++++ Task data

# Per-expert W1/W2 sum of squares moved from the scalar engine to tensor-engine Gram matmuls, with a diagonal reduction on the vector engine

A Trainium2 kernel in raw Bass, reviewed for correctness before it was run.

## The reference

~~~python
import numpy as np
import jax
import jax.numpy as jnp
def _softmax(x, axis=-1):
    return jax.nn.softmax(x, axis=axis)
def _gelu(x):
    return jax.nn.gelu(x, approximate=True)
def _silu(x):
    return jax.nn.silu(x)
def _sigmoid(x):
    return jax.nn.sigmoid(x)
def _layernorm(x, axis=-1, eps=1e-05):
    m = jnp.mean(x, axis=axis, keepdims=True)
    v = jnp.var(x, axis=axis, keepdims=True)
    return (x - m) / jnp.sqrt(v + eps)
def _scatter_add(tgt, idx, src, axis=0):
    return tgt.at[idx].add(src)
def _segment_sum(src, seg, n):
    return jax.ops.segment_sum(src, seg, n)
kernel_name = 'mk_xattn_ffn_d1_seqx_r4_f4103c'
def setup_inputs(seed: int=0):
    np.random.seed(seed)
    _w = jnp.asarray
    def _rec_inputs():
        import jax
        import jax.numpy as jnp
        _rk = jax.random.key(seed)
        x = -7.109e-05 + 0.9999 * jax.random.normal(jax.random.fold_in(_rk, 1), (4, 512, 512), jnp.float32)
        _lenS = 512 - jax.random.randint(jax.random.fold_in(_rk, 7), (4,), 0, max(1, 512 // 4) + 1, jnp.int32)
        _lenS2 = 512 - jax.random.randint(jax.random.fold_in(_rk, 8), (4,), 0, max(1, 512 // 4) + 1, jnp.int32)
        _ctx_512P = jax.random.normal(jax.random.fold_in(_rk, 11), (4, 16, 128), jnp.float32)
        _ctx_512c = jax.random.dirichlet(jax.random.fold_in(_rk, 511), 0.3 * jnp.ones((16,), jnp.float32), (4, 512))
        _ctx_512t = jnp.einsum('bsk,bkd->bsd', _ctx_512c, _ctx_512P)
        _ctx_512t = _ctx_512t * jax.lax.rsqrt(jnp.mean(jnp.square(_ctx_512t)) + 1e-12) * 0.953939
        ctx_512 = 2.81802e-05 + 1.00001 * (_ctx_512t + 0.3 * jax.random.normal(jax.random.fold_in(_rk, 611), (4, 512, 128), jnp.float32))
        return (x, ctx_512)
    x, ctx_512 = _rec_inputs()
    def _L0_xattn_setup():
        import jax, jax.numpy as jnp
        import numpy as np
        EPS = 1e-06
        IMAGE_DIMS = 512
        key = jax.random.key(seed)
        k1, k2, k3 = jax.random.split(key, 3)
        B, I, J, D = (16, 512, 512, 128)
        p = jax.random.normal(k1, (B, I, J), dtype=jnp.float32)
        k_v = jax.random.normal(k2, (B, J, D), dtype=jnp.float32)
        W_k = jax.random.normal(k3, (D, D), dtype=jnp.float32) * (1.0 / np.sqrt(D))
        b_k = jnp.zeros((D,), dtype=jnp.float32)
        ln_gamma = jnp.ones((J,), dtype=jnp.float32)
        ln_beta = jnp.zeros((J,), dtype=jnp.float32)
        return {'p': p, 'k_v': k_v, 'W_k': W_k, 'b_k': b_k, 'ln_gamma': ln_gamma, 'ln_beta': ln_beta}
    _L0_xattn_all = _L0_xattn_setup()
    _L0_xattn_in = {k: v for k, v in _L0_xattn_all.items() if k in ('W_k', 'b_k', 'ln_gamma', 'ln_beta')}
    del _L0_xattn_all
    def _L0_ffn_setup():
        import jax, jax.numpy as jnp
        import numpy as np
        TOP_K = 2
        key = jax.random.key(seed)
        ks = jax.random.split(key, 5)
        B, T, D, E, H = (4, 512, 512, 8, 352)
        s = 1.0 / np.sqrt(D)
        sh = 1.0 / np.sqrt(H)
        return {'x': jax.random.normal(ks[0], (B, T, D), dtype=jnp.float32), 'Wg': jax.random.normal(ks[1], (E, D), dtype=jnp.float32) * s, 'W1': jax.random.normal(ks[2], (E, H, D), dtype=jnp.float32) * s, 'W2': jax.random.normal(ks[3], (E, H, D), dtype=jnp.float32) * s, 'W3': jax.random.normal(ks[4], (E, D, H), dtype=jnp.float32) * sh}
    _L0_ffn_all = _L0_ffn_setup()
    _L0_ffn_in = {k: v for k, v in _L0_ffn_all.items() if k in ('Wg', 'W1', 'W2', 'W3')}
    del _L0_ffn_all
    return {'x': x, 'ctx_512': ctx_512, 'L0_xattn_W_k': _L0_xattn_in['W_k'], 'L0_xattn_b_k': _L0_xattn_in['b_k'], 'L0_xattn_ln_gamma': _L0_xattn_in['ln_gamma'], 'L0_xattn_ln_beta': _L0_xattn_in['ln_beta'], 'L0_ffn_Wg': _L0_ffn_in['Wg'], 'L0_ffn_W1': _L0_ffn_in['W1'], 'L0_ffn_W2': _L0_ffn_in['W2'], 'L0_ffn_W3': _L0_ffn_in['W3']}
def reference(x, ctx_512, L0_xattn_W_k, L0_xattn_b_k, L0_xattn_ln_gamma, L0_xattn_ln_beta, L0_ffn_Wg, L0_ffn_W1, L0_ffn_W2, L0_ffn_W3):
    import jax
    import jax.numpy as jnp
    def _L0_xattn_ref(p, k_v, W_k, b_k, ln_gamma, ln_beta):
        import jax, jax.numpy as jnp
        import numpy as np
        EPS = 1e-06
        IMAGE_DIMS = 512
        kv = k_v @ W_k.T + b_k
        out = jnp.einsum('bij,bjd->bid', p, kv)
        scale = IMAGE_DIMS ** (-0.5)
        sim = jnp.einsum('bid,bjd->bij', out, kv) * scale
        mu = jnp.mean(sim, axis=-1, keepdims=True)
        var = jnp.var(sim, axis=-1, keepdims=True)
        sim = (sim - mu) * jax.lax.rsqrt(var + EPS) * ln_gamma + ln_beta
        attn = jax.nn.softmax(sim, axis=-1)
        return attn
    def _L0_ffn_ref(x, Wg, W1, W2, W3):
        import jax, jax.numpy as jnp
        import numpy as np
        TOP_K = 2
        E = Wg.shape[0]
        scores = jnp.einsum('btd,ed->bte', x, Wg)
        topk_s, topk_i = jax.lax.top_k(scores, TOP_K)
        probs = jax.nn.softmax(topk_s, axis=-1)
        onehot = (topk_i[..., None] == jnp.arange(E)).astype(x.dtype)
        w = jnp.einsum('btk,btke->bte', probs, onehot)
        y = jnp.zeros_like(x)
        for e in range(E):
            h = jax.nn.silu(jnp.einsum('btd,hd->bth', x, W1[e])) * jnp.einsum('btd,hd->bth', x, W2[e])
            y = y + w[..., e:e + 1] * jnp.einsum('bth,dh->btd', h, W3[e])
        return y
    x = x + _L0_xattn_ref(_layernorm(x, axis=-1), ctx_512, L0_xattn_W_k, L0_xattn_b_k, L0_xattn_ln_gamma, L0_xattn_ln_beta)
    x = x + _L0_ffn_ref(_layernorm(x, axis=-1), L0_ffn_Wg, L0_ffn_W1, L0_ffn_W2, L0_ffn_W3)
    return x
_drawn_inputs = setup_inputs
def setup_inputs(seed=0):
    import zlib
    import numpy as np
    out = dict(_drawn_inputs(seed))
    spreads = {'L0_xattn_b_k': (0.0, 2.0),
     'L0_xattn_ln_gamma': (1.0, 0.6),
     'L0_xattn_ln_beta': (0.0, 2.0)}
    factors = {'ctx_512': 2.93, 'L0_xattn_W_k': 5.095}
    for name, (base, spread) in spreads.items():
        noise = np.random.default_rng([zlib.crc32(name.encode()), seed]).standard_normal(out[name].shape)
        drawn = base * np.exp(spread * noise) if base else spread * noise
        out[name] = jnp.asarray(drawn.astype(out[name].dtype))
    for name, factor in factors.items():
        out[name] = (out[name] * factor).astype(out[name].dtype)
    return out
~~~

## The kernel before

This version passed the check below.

++++++++

Assignment –
Lines from the entries that contain the string "shape" must be found and copied.

Result for this exercise –
        E = Wg.shape[0]
        noise = np.random.default_rng([zlib.crc32(name.encode()), seed]).standard_normal(out[name].shape)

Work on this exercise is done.